There is nothing in the record before us which would indicate that McGehee v. Commissioner, 5 Cir., 260 F.2d 818, cited by plaintiff, has any application. Cf. Tuck v. United States, D.C.N.D. Cal., 172 F. Supp. 890. There is no evidence that the stock dividends were other than capitalization of prior earned corporate profits. They did not represent an increment to what plaintiff already owned but merely evidence thereof in a new form.
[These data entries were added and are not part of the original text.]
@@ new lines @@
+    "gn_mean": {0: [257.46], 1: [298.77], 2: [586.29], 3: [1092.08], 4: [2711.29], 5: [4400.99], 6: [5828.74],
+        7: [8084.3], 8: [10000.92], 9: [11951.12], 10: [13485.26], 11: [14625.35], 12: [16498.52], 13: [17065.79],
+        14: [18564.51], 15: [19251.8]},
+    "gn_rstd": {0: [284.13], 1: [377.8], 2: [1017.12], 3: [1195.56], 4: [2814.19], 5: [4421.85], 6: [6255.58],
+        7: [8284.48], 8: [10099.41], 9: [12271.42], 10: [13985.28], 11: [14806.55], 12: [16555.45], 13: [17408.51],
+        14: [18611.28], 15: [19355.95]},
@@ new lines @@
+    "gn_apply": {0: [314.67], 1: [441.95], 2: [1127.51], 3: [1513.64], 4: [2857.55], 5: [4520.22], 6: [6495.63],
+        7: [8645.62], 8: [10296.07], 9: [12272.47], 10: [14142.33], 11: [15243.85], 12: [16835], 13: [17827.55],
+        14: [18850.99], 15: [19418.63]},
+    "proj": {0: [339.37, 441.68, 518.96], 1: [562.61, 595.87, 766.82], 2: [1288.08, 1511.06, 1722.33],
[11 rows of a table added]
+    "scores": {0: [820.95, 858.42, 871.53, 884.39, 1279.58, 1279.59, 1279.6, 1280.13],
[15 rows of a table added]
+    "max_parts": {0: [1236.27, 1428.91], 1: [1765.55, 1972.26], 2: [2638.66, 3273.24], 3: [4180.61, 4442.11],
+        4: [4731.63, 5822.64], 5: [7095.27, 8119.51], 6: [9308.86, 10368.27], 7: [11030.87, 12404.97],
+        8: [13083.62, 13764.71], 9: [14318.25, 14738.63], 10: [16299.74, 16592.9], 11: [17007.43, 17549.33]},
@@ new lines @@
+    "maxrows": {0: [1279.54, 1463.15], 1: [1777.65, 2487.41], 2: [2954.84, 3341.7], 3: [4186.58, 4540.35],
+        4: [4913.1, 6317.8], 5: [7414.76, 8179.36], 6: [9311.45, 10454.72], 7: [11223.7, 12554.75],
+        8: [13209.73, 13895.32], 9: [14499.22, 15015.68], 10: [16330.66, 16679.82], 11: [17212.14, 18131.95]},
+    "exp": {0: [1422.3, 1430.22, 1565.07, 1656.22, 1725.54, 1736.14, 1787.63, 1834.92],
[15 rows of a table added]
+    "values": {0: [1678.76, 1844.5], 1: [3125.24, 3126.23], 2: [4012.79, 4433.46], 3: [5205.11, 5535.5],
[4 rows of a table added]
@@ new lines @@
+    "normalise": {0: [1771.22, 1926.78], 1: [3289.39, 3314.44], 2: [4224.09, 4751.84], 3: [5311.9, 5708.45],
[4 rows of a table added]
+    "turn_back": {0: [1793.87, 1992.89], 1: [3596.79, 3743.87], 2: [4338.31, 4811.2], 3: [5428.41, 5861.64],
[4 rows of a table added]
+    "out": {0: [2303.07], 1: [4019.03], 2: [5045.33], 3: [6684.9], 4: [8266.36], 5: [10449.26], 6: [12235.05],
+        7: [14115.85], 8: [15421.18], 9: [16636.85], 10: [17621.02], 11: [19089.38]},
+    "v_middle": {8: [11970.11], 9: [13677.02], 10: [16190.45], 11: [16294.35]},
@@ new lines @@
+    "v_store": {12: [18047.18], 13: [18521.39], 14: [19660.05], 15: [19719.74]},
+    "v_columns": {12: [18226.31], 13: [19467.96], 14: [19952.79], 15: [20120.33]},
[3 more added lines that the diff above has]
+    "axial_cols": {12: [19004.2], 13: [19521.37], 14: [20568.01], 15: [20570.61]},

There was evidence to support the District Court's finding that the gifts of stock and the automobile to decedent's daughter and son-in-law were made in contemplation of death. These transfers were made within two years of decedent's death at age ninety-one, during his last illness and at a time when it was known that he could not recover. The differentiating factor between an inter vivos gift and one made in contemplation of death is the transferor's motive. If the motive which induces the transfer is the sort which leads to testamentary disposition, then the gift is one made in contemplation of death. The question as to the dominant motive is a question of fact and we are required to accept the District Court's findings if supported by the evidence. Allen v. Trust Co. of Georgia, 326 U.S. 630, 66 S. Ct. 389, 90 L. Ed. 367; Colorado Nat. Bank of Denver v. Commissioner, 305 U.S. 23, 59 S. Ct. 48, 83 L. Ed. 20; Commissioner of Internal Revenue v. Gidwitz' Estate, 7 Cir., 196 F.2d 813. Among factors to be considered are the decedent's physical condition and age at the time of the transfer, whether the gifts are substantial and not the kind which have frequently been made in prior years. Humphrey's Estate v. Commissioner, 5 Cir., 162 F.2d 1. The circumstances of the gifts here involved support the District Court's finding that they were made in contemplation of death. They were therefore, as to decedent's interest, properly includable in his gross estate under the provisions of Section 811(c) of the Internal Revenue Code of 1939 (26 U.S.C. 1952 ed. § 811). The judgment of the District Court is therefore affirmed.